Perlakuan terbaik untuk orang seperti dia tampaknya adalah mengabadikannya di langit sebagai bendera dan maskot.

“Secara keseluruhan, aku telah berbicara denganmu tentang begitu banyak hal hari ini, Tetua Burung Nasar Spiritual, karena aku tidak ingin kau terikat pada Guru Yang Maha Adil tanpa mengetahui apa yang sedang terjadi,” kata Dan Fengzi dengan tulus. “Meskipun kau setuju untuk hanya bekerja sebagai tetua tamu selama satu tahun, kontribusimu kepada Sekte Pedang Kutub Ungu tidak akan pernah dilupakan oleh ratusan ribu murid sekte ini. Tentu saja, kami tidak ingin sesuatu terjadi padamu.”

“Karena tiga puluh tiga sekte Kultivasi di Kabupaten Perdamaian Timur telah mengirimkan seruan bantuan kepada semua Kultivator di dunia, Sekte Pedang Kutub Ungu pasti akan mengirimkan bala bantuan. Melihat dahi Adik Muda Yan yang bersinar, aku tahu bahwa tidak mungkin untuk menghentikannya bertemu dengan Ibu Teratai Putih. Namun, kau dan Adik Muda Yan berbeda, Tetua Burung Nasar Spiritual. Kau harus memahami manfaat dan kerugian dari semua ini!”

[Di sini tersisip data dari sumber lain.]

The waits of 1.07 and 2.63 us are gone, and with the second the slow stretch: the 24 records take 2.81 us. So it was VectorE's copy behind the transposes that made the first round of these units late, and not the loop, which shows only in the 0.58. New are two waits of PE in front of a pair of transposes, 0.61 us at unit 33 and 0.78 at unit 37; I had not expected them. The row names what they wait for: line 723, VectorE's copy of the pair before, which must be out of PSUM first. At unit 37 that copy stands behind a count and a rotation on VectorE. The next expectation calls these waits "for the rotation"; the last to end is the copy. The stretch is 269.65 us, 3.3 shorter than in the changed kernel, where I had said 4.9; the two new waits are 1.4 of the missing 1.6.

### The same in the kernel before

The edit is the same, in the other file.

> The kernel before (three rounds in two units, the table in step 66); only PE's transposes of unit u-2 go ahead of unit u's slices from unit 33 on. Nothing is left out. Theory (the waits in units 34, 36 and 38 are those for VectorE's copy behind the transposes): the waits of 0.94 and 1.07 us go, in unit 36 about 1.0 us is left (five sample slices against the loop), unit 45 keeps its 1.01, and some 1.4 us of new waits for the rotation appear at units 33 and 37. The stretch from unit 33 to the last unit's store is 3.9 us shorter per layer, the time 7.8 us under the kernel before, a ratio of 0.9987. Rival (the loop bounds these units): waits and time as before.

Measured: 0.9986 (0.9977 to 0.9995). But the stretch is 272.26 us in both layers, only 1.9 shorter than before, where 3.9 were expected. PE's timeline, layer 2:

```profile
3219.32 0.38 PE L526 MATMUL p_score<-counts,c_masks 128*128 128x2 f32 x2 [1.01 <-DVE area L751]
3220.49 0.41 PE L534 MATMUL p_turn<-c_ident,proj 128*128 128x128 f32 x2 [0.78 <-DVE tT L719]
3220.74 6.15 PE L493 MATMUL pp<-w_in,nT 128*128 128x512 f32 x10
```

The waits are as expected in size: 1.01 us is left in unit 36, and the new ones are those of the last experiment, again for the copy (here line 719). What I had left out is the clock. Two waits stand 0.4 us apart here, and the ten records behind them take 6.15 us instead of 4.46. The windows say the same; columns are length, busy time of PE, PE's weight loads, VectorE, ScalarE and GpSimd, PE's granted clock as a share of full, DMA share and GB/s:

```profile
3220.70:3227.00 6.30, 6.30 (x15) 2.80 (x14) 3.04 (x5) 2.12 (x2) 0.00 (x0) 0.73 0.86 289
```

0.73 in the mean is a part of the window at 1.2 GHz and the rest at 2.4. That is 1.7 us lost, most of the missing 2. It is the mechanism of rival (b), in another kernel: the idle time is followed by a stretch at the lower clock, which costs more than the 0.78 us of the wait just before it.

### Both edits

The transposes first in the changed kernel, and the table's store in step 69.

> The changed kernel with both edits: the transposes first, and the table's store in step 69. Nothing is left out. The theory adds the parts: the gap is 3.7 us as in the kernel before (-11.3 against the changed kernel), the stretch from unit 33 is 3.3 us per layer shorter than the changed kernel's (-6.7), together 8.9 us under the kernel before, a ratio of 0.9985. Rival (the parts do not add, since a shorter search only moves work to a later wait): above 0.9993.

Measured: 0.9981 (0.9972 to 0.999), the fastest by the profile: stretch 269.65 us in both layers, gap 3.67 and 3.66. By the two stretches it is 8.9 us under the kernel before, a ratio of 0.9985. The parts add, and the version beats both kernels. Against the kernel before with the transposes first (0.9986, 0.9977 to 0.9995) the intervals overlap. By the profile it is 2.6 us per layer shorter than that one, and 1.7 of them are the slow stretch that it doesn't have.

“Secara keseluruhan, perjalanan ke tenggara tidak dapat dihindari. Namun, Sekte Pedang Kutub Ungu tidak berniat untuk berekspansi di tenggara. Pendekar pedang elit kita juga tidak akan semuanya dikirim. Tetua Burung Nasar Spiritual, kau dan Adik Muda Yan harus mengutamakan keselamatan kalian sendiri. Tidak masalah apakah Ibu Teratai Putih dieksekusi atau tidak!”

Li Yao menarik napas panjang. “Terima kasih atas pencerahan Anda, pemimpin. Tampaknya Sekte Teratai Putih tidak akan dimusnahkan lagi, bukan?”

“Tentu saja tidak!” Dengan seringai mengejek, Dan Fengzi berkata, “Selain Guru Saleh, Guru Jangkrik Pahit, dan mungkin Ba Xiaoyu si Pengemis, berapa banyak Kultivator di seluruh dunia yang benar-benar berniat untuk terjerumus ke dalam air kotor? Aku khawatir kau bahkan tidak dapat menemukan setengah dari mereka!”